How to complete this task
Would you please copy each line of the data in which the string "loop" occurs?

Stored dataset items
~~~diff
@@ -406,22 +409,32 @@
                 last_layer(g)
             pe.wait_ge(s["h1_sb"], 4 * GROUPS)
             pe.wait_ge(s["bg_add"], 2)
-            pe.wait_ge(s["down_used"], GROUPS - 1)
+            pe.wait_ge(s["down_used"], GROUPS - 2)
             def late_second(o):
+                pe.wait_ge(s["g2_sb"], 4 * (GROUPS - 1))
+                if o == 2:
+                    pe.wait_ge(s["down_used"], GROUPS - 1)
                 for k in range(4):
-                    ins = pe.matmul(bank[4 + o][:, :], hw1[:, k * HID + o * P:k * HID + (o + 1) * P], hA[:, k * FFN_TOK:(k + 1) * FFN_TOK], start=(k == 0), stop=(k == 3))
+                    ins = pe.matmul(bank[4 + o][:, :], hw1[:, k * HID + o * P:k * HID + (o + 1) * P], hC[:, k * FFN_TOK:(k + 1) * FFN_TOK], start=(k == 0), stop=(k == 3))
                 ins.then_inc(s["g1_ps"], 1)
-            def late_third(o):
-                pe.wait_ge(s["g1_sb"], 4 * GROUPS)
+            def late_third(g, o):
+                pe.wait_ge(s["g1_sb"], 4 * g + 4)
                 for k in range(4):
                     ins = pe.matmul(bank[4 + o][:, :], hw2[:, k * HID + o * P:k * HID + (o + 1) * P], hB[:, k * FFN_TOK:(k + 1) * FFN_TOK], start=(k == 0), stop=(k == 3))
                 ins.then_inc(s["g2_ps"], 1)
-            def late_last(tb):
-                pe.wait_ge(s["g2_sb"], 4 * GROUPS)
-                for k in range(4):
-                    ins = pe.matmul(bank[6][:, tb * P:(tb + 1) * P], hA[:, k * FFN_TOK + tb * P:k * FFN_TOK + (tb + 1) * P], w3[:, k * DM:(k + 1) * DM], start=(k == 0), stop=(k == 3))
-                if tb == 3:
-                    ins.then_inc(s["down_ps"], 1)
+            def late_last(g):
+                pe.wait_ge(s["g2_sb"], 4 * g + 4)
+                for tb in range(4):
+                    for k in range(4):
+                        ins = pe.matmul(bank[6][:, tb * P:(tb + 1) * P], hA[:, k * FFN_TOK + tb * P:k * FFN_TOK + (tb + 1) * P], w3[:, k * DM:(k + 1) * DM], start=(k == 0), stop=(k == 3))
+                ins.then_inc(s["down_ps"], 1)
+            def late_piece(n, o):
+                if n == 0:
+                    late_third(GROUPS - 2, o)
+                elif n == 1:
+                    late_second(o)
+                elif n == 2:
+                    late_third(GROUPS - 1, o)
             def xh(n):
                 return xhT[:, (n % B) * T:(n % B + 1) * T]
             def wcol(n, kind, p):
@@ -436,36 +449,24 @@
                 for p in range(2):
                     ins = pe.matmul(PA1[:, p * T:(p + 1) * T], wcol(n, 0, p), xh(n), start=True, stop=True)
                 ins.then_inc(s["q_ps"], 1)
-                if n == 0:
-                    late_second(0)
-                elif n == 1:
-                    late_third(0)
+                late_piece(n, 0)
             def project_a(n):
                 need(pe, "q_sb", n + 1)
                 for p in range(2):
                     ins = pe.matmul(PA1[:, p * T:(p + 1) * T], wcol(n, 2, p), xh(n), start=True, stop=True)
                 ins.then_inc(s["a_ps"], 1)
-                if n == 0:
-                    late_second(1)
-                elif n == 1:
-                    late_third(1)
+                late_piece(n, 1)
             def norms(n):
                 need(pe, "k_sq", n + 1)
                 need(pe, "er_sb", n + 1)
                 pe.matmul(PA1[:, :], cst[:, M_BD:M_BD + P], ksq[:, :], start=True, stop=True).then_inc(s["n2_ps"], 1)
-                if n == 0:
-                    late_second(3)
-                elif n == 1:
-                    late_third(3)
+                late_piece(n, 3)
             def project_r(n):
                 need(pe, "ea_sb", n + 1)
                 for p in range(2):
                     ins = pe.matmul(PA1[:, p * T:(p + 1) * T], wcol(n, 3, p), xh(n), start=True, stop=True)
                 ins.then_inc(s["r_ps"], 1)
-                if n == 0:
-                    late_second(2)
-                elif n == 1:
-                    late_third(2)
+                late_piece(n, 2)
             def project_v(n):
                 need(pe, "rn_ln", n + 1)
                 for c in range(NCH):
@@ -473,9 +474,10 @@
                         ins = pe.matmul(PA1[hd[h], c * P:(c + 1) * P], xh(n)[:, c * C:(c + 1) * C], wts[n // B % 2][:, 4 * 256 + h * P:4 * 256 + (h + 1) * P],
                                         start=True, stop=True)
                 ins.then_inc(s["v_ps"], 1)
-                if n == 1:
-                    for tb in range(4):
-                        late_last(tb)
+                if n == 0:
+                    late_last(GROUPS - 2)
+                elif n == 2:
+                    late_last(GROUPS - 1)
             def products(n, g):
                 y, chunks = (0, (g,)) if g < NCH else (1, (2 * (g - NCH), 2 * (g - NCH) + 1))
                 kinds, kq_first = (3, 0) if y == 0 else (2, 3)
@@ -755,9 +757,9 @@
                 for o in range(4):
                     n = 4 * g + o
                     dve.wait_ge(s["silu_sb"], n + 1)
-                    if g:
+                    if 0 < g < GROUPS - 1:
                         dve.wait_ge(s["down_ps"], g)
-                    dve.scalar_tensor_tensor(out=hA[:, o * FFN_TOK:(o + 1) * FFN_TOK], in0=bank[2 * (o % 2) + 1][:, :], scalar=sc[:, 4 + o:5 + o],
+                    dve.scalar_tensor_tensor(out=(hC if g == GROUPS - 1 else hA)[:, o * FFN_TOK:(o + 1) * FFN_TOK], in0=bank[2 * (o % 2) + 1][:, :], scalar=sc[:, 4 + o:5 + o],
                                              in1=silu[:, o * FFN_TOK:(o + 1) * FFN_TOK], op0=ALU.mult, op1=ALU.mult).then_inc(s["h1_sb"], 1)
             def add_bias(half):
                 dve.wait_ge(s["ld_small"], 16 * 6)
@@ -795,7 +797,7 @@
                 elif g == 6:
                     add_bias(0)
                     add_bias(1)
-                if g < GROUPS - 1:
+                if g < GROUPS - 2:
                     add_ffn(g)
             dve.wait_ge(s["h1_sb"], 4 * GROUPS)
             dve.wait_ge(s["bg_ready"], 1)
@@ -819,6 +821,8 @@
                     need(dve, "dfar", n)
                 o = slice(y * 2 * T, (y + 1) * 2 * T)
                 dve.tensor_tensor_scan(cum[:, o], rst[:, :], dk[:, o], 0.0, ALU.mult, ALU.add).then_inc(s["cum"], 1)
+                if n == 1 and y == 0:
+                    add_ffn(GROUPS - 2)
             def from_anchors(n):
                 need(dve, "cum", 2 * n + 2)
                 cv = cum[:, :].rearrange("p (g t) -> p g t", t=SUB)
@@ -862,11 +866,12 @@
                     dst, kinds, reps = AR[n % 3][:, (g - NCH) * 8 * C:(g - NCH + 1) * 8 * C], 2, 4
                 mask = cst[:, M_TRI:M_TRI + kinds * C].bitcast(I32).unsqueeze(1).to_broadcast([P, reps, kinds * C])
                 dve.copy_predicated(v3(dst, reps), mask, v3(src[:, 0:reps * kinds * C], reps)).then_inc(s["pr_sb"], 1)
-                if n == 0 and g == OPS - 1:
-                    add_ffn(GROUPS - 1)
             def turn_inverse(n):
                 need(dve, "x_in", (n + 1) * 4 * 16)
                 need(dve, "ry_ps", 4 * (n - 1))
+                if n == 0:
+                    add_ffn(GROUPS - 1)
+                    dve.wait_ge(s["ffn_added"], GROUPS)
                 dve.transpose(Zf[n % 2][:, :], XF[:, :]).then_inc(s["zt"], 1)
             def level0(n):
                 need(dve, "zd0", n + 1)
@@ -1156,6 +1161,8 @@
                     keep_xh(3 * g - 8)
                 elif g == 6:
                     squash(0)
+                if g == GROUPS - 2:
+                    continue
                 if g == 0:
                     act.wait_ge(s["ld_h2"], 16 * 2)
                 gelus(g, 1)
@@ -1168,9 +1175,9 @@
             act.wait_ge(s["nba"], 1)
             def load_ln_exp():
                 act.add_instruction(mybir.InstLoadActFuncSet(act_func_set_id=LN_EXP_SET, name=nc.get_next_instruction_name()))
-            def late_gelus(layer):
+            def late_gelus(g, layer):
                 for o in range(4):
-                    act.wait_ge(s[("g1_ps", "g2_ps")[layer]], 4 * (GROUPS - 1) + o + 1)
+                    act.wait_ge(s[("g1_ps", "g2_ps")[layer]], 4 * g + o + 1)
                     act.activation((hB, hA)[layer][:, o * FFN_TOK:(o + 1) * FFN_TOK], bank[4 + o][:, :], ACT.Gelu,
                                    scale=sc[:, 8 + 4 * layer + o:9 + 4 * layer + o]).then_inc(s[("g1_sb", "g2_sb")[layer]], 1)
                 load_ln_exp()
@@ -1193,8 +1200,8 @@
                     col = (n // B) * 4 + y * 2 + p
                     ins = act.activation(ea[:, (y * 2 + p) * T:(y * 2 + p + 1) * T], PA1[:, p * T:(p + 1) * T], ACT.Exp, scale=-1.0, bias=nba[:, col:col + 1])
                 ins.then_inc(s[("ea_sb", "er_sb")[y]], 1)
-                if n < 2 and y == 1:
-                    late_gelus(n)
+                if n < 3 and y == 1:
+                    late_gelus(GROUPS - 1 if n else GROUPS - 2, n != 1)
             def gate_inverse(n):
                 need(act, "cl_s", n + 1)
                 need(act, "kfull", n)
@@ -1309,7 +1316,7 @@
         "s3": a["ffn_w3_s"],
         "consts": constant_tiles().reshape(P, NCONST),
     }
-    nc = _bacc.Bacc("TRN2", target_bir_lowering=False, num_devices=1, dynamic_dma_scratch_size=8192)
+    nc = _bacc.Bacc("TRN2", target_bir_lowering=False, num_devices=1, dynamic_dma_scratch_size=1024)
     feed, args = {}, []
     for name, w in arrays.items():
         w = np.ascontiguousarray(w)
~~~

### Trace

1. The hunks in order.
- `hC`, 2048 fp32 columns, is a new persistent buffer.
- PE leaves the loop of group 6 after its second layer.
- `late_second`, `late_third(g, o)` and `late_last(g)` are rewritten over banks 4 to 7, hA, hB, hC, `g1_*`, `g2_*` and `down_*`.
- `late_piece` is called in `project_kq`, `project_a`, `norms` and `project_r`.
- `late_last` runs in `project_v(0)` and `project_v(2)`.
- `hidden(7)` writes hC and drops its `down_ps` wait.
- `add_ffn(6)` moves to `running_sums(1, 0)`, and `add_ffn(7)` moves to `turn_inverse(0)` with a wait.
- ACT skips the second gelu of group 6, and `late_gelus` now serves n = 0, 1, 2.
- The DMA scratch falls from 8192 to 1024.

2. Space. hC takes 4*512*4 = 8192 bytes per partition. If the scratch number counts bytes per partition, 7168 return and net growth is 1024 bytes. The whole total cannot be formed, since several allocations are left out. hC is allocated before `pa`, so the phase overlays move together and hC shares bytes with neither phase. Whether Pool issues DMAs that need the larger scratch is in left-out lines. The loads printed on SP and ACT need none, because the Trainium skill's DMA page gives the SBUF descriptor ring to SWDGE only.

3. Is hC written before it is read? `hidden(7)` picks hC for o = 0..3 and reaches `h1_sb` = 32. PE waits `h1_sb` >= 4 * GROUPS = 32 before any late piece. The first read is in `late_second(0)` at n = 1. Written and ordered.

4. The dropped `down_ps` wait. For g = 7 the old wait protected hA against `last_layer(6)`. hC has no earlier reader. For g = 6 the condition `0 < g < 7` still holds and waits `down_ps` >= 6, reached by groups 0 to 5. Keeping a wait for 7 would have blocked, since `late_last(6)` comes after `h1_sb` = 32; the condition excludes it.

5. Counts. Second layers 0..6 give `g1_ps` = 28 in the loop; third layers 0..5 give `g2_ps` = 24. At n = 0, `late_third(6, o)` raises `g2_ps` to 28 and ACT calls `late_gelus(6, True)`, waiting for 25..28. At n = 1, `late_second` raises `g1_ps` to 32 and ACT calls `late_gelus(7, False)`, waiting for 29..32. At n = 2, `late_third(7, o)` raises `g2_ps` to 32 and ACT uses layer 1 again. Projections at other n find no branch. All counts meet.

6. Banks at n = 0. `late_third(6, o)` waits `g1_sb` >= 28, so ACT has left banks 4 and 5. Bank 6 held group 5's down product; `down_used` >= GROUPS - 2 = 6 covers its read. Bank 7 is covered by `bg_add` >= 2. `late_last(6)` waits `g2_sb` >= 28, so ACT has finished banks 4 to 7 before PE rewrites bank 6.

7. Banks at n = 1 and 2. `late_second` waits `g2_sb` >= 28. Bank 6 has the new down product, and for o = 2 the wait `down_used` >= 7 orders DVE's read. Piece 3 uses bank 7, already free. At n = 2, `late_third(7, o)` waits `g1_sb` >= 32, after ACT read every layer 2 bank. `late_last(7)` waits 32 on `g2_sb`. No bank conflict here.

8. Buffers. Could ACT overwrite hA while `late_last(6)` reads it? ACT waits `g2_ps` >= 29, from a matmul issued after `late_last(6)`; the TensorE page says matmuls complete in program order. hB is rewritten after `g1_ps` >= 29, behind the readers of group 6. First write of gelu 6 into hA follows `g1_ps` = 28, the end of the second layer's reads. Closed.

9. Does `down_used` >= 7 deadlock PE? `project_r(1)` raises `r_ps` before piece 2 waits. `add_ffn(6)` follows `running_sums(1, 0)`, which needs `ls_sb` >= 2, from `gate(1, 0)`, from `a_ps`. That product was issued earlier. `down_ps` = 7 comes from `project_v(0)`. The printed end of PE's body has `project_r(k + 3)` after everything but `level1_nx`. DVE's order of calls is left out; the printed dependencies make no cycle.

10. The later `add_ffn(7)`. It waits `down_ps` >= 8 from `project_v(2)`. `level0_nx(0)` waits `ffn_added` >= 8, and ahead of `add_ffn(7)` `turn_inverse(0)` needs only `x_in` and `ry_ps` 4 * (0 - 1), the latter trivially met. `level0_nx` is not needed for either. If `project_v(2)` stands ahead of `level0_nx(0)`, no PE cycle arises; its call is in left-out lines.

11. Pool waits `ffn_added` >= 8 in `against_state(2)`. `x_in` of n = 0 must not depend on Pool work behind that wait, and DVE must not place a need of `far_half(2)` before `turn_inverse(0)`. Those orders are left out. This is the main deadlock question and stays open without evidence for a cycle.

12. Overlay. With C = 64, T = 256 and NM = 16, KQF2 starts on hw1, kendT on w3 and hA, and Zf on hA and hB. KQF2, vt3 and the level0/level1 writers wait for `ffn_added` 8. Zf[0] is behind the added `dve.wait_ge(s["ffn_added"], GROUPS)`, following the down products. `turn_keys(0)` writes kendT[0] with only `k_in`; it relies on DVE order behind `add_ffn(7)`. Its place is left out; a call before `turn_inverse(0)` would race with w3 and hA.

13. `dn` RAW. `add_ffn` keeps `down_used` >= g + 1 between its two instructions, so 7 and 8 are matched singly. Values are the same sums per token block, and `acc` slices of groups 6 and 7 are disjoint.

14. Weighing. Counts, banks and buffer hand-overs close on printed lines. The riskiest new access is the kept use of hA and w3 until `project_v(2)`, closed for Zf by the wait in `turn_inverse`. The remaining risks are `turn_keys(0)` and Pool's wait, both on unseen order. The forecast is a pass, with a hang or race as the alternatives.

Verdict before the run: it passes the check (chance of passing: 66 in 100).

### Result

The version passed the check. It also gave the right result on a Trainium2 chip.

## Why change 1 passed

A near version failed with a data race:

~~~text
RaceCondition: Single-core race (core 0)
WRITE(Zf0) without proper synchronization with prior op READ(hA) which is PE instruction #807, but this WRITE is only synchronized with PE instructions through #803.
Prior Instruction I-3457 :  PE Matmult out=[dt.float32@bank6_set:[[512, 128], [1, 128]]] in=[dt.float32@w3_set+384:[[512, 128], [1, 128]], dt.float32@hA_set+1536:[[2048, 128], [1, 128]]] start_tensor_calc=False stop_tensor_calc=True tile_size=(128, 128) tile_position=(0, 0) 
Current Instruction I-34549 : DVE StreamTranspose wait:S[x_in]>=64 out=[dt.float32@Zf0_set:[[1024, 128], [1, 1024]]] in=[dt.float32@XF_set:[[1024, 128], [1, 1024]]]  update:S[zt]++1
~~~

Solution to this problem
- PE leaves the loop of group 6 after its second layer.
5. Counts. Second layers 0..6 give `g1_ps` = 28 in the loop; third layers 0..5 give `g2_ps` = 24. At n = 0, `late_third(6, o)` raises `g2_ps` to 28 and ACT calls `late_gelus(6, True)`, waiting for 25..28. At n = 1, `late_second` raises `g1_ps` to 32 and ACT calls `late_gelus(7, False)`, waiting for 29..32. At n = 2, `late_third(7, o)` raises `g2_ps` to 32 and ACT uses layer 1 again. Projections at other n find no branch. All counts meet.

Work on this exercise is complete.